* _Data extracts_
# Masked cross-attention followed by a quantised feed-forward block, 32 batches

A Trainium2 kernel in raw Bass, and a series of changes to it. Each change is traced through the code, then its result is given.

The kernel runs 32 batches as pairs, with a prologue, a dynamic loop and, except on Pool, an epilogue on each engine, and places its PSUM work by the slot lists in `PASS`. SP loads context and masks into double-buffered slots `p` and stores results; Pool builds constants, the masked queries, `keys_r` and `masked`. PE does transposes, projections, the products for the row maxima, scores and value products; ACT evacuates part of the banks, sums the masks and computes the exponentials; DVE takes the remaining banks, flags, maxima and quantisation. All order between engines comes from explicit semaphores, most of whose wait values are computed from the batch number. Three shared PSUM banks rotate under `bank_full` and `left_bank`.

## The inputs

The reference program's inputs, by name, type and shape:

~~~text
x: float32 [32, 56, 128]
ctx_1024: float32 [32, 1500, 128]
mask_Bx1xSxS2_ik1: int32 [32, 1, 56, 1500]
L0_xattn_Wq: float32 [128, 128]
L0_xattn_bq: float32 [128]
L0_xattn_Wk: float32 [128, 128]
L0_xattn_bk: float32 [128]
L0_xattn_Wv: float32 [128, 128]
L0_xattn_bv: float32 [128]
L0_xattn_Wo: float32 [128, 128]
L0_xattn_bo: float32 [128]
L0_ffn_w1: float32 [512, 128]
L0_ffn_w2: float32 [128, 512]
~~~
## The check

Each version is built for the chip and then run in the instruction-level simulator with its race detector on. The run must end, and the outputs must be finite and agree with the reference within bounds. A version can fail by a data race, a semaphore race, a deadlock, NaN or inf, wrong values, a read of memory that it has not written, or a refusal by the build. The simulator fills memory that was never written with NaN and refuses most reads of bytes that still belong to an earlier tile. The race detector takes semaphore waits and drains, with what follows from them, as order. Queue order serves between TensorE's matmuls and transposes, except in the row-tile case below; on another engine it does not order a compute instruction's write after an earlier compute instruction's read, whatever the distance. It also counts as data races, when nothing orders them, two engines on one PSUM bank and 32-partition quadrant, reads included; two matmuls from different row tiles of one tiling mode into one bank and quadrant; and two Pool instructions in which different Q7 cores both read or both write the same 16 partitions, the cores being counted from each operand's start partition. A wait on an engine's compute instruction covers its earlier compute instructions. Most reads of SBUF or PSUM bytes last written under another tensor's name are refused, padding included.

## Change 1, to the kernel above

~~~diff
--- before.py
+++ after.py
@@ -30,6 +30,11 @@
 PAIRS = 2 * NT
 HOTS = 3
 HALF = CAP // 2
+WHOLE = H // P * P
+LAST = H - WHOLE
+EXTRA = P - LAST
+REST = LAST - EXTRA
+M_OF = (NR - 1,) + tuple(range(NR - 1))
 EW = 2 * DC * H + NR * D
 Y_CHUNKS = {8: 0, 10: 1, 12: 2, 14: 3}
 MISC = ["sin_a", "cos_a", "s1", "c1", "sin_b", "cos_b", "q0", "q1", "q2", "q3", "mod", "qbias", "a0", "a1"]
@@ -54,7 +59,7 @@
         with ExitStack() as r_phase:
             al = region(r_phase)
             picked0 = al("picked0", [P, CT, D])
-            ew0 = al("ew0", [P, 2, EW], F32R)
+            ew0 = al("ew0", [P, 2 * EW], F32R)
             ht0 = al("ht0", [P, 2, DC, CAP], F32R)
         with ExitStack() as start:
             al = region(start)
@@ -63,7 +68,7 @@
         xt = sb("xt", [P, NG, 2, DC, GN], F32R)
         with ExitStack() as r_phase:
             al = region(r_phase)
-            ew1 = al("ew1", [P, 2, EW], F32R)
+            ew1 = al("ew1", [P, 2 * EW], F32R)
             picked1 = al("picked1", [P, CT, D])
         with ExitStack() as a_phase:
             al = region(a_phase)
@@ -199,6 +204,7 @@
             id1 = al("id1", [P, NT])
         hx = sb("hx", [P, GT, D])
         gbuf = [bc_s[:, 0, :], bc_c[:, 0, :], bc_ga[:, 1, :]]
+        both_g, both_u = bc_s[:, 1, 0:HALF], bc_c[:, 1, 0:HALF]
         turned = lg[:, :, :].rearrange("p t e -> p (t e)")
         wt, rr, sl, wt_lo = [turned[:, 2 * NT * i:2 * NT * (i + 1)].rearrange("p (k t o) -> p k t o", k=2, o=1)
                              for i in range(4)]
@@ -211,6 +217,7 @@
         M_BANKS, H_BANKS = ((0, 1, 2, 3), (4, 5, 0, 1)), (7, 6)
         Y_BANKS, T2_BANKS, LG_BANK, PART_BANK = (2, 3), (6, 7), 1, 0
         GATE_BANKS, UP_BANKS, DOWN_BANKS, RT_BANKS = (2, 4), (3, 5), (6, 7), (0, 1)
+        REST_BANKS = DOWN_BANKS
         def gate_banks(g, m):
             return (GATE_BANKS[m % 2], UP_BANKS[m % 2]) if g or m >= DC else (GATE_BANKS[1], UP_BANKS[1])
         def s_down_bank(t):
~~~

* _Goal of the exercise_
When you answer, repeat all of the material exactly as given.

* _Task answer_
# Masked cross-attention followed by a quantised feed-forward block, 32 batches

A Trainium2 kernel in raw Bass, and a series of changes to it. Each change is traced through the code, then its result is given.

The kernel runs 32 batches as pairs, with a prologue, a dynamic loop and, except on Pool, an epilogue on each engine, and places its PSUM work by the slot lists in `PASS`. SP loads context and masks into double-buffered slots `p` and stores results; Pool builds constants, the masked queries, `keys_r` and `masked`. PE does transposes, projections, the products for the row maxima, scores and value products; ACT evacuates part of the banks, sums the masks and computes the exponentials; DVE takes the remaining banks, flags, maxima and quantisation. All order between engines comes from explicit semaphores, most of whose wait values are computed from the batch number. Three shared PSUM banks rotate under `bank_full` and `left_bank`.

## The inputs

The reference program's inputs, by name, type and shape:

~~~text
x: float32 [32, 56, 128]
ctx_1024: float32 [32, 1500, 128]
mask_Bx1xSxS2_ik1: int32 [32, 1, 56, 1500]
L0_xattn_Wq: float32 [128, 128]
L0_xattn_bq: float32 [128]
L0_xattn_Wk: float32 [128, 128]
L0_xattn_bk: float32 [128]
L0_xattn_Wv: float32 [128, 128]
L0_xattn_bv: float32 [128]
L0_xattn_Wo: float32 [128, 128]
L0_xattn_bo: float32 [128]
L0_ffn_w1: float32 [512, 128]
L0_ffn_w2: float32 [128, 512]
~~~
## The check

Each version is built for the chip and then run in the instruction-level simulator with its race detector on. The run must end, and the outputs must be finite and agree with the reference within bounds. A version can fail by a data race, a semaphore race, a deadlock, NaN or inf, wrong values, a read of memory that it has not written, or a refusal by the build. The simulator fills memory that was never written with NaN and refuses most reads of bytes that still belong to an earlier tile. The race detector takes semaphore waits and drains, with what follows from them, as order. Queue order serves between TensorE's matmuls and transposes, except in the row-tile case below; on another engine it does not order a compute instruction's write after an earlier compute instruction's read, whatever the distance. It also counts as data races, when nothing orders them, two engines on one PSUM bank and 32-partition quadrant, reads included; two matmuls from different row tiles of one tiling mode into one bank and quadrant; and two Pool instructions in which different Q7 cores both read or both write the same 16 partitions, the cores being counted from each operand's start partition. A wait on an engine's compute instruction covers its earlier compute instructions. Most reads of SBUF or PSUM bytes last written under another tensor's name are refused, padding included.

## Change 1, to the kernel above

~~~diff
--- before.py
+++ after.py
@@ -30,6 +30,11 @@
 PAIRS = 2 * NT
 HOTS = 3
 HALF = CAP // 2
+WHOLE = H // P * P
+LAST = H - WHOLE
+EXTRA = P - LAST
+REST = LAST - EXTRA
+M_OF = (NR - 1,) + tuple(range(NR - 1))
 EW = 2 * DC * H + NR * D
 Y_CHUNKS = {8: 0, 10: 1, 12: 2, 14: 3}
 MISC = ["sin_a", "cos_a", "s1", "c1", "sin_b", "cos_b", "q0", "q1", "q2", "q3", "mod", "qbias", "a0", "a1"]
@@ -54,7 +59,7 @@
         with ExitStack() as r_phase:
             al = region(r_phase)
             picked0 = al("picked0", [P, CT, D])
-            ew0 = al("ew0", [P, 2, EW], F32R)
+            ew0 = al("ew0", [P, 2 * EW], F32R)
             ht0 = al("ht0", [P, 2, DC, CAP], F32R)
         with ExitStack() as start:
             al = region(start)
@@ -63,7 +68,7 @@
         xt = sb("xt", [P, NG, 2, DC, GN], F32R)
         with ExitStack() as r_phase:
             al = region(r_phase)
-            ew1 = al("ew1", [P, 2, EW], F32R)
+            ew1 = al("ew1", [P, 2 * EW], F32R)
             picked1 = al("picked1", [P, CT, D])
         with ExitStack() as a_phase:
             al = region(a_phase)
@@ -199,6 +204,7 @@
             id1 = al("id1", [P, NT])
         hx = sb("hx", [P, GT, D])
         gbuf = [bc_s[:, 0, :], bc_c[:, 0, :], bc_ga[:, 1, :]]
+        both_g, both_u = bc_s[:, 1, 0:HALF], bc_c[:, 1, 0:HALF]
         turned = lg[:, :, :].rearrange("p t e -> p (t e)")
         wt, rr, sl, wt_lo = [turned[:, 2 * NT * i:2 * NT * (i + 1)].rearrange("p (k t o) -> p k t o", k=2, o=1)
                              for i in range(4)]
@@ -211,6 +217,7 @@
         M_BANKS, H_BANKS = ((0, 1, 2, 3), (4, 5, 0, 1)), (7, 6)
         Y_BANKS, T2_BANKS, LG_BANK, PART_BANK = (2, 3), (6, 7), 1, 0
         GATE_BANKS, UP_BANKS, DOWN_BANKS, RT_BANKS = (2, 4), (3, 5), (6, 7), (0, 1)
+        REST_BANKS = DOWN_BANKS
         def gate_banks(g, m):
             return (GATE_BANKS[m % 2], UP_BANKS[m % 2]) if g or m >= DC else (GATE_BANKS[1], UP_BANKS[1])
         def s_down_bank(t):
~~~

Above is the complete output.